[Feature Request] Add the matchID or another unique identifier to the replay
Hey,
this is not really a request for the s2protocol, but for the contents of a replay. Currently is quite hard to say determine that two or more replays are from the same match; all from a different match participant (player, observer, etc). There is no matchID in it, the matchtime is based on the users PC, gameloops can differ depending on when a player leaves a match (especially for team matches), etc... There must be a matchID somewhere in the Battlenet-universe for a match. Is it possible to include this in the replay or some other unique hash, to identify the match the replay belongs to?
Thanks and greetings,
Andy!
I think the PC vs server time is the key issue here. If any two replays with the same participants have overlapping time ranges we can assume that they are the same replay, but when user PC times are not in sync we run into problems. I've raised this issue with @koalaling in the past. I hope that they are able to make that addition in a future patch.
That said, the above approach still works 99% of the time since most people seem to sync their PC clocks to the internet. You could augment it further by also using the initData['lobbyState']['randomSeed']. It seems highly unlikely to me that two replays with a set of players will use the same 32 bit random seed. Even less likely if you require that those two games be within some reasonable time range of each other (to account for bad PC times).
If you use the random seed I would think it almost certain that you wouldn't get any false positives. False negatives could maybe be merged via a more manual process when they occur.
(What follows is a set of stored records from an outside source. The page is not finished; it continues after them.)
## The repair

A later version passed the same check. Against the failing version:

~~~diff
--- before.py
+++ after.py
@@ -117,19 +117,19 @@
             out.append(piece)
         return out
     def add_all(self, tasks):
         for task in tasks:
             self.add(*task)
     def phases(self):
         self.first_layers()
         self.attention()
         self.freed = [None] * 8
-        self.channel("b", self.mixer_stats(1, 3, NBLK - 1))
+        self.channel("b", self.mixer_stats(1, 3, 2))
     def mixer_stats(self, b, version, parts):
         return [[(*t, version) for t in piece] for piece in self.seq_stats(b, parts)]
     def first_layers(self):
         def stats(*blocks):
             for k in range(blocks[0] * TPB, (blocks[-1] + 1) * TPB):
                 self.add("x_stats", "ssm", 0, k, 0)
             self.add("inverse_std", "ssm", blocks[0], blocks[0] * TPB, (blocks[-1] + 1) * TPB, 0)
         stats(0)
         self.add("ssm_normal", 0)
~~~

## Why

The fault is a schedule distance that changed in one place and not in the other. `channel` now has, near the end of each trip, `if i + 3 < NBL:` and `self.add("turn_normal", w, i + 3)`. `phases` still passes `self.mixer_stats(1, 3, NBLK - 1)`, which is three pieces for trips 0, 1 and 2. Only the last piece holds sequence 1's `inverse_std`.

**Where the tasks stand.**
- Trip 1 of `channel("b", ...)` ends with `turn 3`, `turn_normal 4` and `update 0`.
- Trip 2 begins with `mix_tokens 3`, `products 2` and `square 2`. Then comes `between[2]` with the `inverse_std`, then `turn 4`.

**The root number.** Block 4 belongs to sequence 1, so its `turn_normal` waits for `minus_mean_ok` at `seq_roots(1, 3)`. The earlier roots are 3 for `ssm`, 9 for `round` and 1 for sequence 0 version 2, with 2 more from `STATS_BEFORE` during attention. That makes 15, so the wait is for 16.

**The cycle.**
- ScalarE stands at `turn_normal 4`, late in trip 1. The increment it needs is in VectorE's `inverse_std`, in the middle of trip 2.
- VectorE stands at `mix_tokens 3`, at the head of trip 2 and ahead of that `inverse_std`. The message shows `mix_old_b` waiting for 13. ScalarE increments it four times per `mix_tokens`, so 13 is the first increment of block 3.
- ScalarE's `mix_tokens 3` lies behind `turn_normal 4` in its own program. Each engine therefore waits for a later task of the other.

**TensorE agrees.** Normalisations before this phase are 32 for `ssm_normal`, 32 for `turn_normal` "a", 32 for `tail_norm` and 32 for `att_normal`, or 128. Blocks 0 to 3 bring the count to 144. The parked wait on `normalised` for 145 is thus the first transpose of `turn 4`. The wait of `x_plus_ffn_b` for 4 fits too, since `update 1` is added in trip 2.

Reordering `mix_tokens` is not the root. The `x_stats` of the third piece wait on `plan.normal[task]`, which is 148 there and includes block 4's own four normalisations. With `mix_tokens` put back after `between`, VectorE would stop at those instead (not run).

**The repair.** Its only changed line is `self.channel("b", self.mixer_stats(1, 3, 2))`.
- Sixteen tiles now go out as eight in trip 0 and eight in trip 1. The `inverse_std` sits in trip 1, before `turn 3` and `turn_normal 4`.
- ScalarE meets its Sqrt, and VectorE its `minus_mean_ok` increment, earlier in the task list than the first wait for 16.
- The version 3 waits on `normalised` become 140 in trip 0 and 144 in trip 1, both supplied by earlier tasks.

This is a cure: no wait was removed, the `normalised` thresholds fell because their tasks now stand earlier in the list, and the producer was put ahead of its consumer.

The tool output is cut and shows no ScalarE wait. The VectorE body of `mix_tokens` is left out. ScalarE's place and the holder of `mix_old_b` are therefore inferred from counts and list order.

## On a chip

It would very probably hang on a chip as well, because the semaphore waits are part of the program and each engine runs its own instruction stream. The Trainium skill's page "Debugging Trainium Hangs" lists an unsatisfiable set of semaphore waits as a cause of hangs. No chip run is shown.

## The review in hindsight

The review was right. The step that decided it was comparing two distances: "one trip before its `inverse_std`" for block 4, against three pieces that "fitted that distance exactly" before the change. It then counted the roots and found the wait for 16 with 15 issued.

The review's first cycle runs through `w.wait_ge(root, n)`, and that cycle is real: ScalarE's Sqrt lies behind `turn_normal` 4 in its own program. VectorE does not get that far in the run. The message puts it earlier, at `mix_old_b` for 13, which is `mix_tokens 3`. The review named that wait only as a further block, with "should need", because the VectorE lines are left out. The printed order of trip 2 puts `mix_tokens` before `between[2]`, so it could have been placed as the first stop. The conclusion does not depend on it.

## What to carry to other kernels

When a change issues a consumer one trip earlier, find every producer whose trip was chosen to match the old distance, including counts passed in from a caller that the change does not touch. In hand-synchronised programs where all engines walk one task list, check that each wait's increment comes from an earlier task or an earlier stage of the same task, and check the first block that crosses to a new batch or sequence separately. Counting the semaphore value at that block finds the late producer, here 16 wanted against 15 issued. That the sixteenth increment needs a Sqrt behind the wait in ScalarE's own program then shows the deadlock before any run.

Hmm, thanks for the tip with the randomSeed, will check this the next days! Unfortunately, not everybody syncs his computertime with a timeserver. I checked three 2on2 matches to test it and every participant had a different time in it, especially because the time is in 100 nanoseconds, as you know ;) So you always have a few nanoseconds difference, even if you sync with a timeserver. Maybe this "gap" gets lost if you convert it to seconds and drop the nanoseconds... But because of rounding issues, there will be a second difference which will cause "another replay" :/ Maybe the randomSeed helps here, maybe in combination with other values like the map and/or playerList, as you mentioned!
The other thing you can do to help deal with this, is take the time and buffer it by a few min, Doing that seemed to really help me out. The reason your going to see a different time on every player is because they don't all save it at the same time, which is why i added like a 5 min buffer to my logic to weed them out.
But ya having a match id would be helpful, and save some guessing.
I agree that having a synced time in the replay would be fantastic. Next platform patch for them will almost certainly be more than a month out though so even if this gets included it won't be any time soon.
It doesn't matter that the times are not exact. The recorded time is the end of the game, use the game length to work backwards and get a start time. Then you can check replays for an overlap in start/end times and a common set of players. Even if a player's clock is off by 10 minutes there will still be overlap on a 15 minute game. See here.
@GraylinKim: Yeah, the randomSeed is the same in all replays for a my testmatches and different for all matches, so this seems to work! :) Thanks for that! I think I may combine it with the mapname and build a hash over it, so I have a unique identifier (per match)! But what is the randomSeed anyway? :)
The Starcraft II game engine is deterministic. Given the same inputs it will produce the exact same game every single time. That's how the replays work and why they can be so compact.
By basing all pseudo-random numbers in the game off of this fixed random seed the game client can generate the same exact random numbers in the replay as it did in the original game without having to record them all. Likewise for games with multiple clients (e.g. all ladder games), it allows each computer to roll random numbers independently without fear that the numbers will be different on computer A vs computer B.
Imagine for example that critter movement is based on random numbers. If the random numbers are not synced the critter will be in different locations on each client and a valid marine kill in one will be completely invalid in another one. This divergent game state is super deadly so they always make sure to sync on a random seed before starting any game.
Anyway, glad I could help.
Aaah, ok :) All clear now, thanks! Btw, I realized it a bit different. I didn't use the map name because this can be in the users language. So if a Korean and a German play together, my hash would be different, because for the German it's "Starstation" and for the Korean whatever it is in korean symbols ;) I used the players userIds + their toons + the random seed. This makes a semi-unique hash per match, which is ok to determine the rounds of a bestOfX match, but not OK to have a overall unique matchId replacement... Here's the code: https://github.com/TurtleEntertainment/aiur/blob/master/teSc2ReplayParser.py#L287 Thanks again and hopefully Blizzard / @koalaling can provide us with a matchId in the future!? :)
Just an FYI hotslogs.com uses random seed + player IDs to determine unique matches. Across millions of replays there were only a handful of duplicates with random seed by itself, so I think this is fine.